1. On the terms and conditions set forth herein, the "Client" engages "TPFG" as
a Financial Advisor, and "TPFG" accepts such engagement on an exclusive

2. Advisory Services: "TPFG" agrees to advise and assist the "Client" on a
best efforts, non guarantee basis, in some or all of the following areas:
planning, balance sheet analysis, locating investors, joint venture, merger
partners, or funding sources, reviewing overall business needs and in
promoting the internal and external business goals of the "Client". For the
purpose of this "FAA", Parties introduced to the "Client" related to any or
all of the above activities, or Sources introduced to the "Client" by a
party(ies) introduced to the "Client" by "TPFG" shall be defined as
"Introduced Party". Common sense and reasonableness will be used as the
standard to define "Introduced Party". The "Client" agrees and acknowledges
that they have provided specific direction to "TPFG", with regard to capital
requirements, structure and aggregate amounts of capital required by the
"Client" in order for "TPFG" to carry out its advisory assignment.

3. Advisory Compensation:

a. Advisory Consulting fees: $15,000 per month commencing on the signature
date of this "FAA" and each twenty (20) business days thereafter.
Advisory Consulting Fees are due, payable and fully earned on the first
day of each 20 business day cycle. The Advisory Consulting Fees will be
applicable and payable from the date of the signing of this "FAA" for a
period of six (6) months. Advisory Consulting Fees may be extended with
the mutual consent of the client and "TPFG". Please refer to
cancellation Section 5, page 3.

b.
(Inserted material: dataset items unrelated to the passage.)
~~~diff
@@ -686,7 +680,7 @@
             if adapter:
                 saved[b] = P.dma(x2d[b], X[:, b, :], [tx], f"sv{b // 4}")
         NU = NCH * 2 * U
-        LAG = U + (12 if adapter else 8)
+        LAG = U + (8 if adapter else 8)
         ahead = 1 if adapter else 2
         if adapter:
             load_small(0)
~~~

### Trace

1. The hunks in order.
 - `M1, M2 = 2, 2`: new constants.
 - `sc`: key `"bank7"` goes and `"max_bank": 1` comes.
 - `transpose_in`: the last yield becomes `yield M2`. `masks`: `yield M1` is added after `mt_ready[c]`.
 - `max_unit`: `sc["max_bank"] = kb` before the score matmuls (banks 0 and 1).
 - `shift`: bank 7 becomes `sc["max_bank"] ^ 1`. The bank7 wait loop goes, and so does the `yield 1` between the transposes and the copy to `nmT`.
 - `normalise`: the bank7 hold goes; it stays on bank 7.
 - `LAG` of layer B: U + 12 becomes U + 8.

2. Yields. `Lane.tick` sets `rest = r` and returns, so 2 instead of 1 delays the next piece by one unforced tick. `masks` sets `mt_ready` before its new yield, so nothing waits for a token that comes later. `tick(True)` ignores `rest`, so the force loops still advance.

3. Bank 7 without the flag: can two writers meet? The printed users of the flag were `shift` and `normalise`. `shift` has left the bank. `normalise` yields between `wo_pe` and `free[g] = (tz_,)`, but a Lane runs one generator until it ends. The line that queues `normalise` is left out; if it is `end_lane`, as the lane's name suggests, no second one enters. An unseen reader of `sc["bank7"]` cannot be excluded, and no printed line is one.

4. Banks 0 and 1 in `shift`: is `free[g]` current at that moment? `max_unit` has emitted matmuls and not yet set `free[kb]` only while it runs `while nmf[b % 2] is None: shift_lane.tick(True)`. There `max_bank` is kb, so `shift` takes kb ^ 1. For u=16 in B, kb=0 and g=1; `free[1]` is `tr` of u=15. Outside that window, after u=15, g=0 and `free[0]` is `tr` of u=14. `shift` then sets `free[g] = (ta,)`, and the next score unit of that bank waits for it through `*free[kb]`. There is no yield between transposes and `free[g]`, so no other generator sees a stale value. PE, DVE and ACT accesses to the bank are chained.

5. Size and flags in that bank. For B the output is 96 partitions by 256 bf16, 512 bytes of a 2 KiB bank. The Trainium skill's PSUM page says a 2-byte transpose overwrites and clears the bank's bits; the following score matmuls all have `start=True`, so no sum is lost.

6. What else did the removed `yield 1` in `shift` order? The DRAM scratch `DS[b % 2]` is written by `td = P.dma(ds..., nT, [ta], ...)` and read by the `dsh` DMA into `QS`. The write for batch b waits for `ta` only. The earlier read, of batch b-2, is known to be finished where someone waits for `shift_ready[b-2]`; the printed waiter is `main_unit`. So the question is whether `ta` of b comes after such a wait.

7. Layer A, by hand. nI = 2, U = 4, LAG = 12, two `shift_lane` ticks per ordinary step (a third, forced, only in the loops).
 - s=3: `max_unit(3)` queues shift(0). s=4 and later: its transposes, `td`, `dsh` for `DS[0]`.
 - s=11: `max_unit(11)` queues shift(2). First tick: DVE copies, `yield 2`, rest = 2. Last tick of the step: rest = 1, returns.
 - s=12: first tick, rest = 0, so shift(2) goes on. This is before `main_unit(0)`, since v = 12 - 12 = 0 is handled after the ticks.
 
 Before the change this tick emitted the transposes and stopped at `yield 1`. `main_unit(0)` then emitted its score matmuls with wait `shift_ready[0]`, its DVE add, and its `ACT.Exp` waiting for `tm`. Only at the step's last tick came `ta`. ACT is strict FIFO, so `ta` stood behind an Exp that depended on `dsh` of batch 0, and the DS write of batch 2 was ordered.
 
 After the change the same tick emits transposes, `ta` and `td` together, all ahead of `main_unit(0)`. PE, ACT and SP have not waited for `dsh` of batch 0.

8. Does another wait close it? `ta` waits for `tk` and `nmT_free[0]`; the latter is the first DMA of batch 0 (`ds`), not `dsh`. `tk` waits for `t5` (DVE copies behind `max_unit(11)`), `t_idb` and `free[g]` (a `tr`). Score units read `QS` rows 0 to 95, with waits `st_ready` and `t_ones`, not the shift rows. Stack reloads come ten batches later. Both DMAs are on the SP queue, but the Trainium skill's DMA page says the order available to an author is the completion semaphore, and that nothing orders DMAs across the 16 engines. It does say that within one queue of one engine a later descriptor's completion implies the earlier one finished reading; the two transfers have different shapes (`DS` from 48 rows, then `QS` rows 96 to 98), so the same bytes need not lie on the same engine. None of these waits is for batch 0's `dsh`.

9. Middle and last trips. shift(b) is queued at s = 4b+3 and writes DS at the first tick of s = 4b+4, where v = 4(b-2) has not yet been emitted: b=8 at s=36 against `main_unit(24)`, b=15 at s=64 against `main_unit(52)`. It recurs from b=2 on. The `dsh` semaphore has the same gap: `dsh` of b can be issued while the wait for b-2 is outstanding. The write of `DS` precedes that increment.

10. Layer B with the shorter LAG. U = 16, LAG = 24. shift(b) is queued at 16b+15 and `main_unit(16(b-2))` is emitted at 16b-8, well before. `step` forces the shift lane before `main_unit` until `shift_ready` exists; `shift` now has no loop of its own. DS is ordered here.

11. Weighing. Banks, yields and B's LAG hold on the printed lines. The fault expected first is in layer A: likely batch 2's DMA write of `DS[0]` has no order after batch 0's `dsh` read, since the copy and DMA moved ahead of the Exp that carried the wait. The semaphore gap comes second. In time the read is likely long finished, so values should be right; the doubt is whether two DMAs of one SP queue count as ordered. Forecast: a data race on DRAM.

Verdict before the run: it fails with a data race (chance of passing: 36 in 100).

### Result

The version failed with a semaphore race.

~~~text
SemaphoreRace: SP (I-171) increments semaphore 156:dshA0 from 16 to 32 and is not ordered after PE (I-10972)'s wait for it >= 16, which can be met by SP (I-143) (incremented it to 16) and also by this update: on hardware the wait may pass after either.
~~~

Advisory Bonus:

(1) If an "Introduced Party" enters into an Agreement with the
"Client", the "Client" shall immediately pay "TPFG", for each
funding, a percentage of the gross funding or gross line of credit
amount without reductions for other parties' fees, expenses, etal.,
between the "Client" and the "Introduced Party" according to the
following schedule: ("TPFG" at its sole discretion, may establish
an escrow account to disburse funds to appropriate parties.)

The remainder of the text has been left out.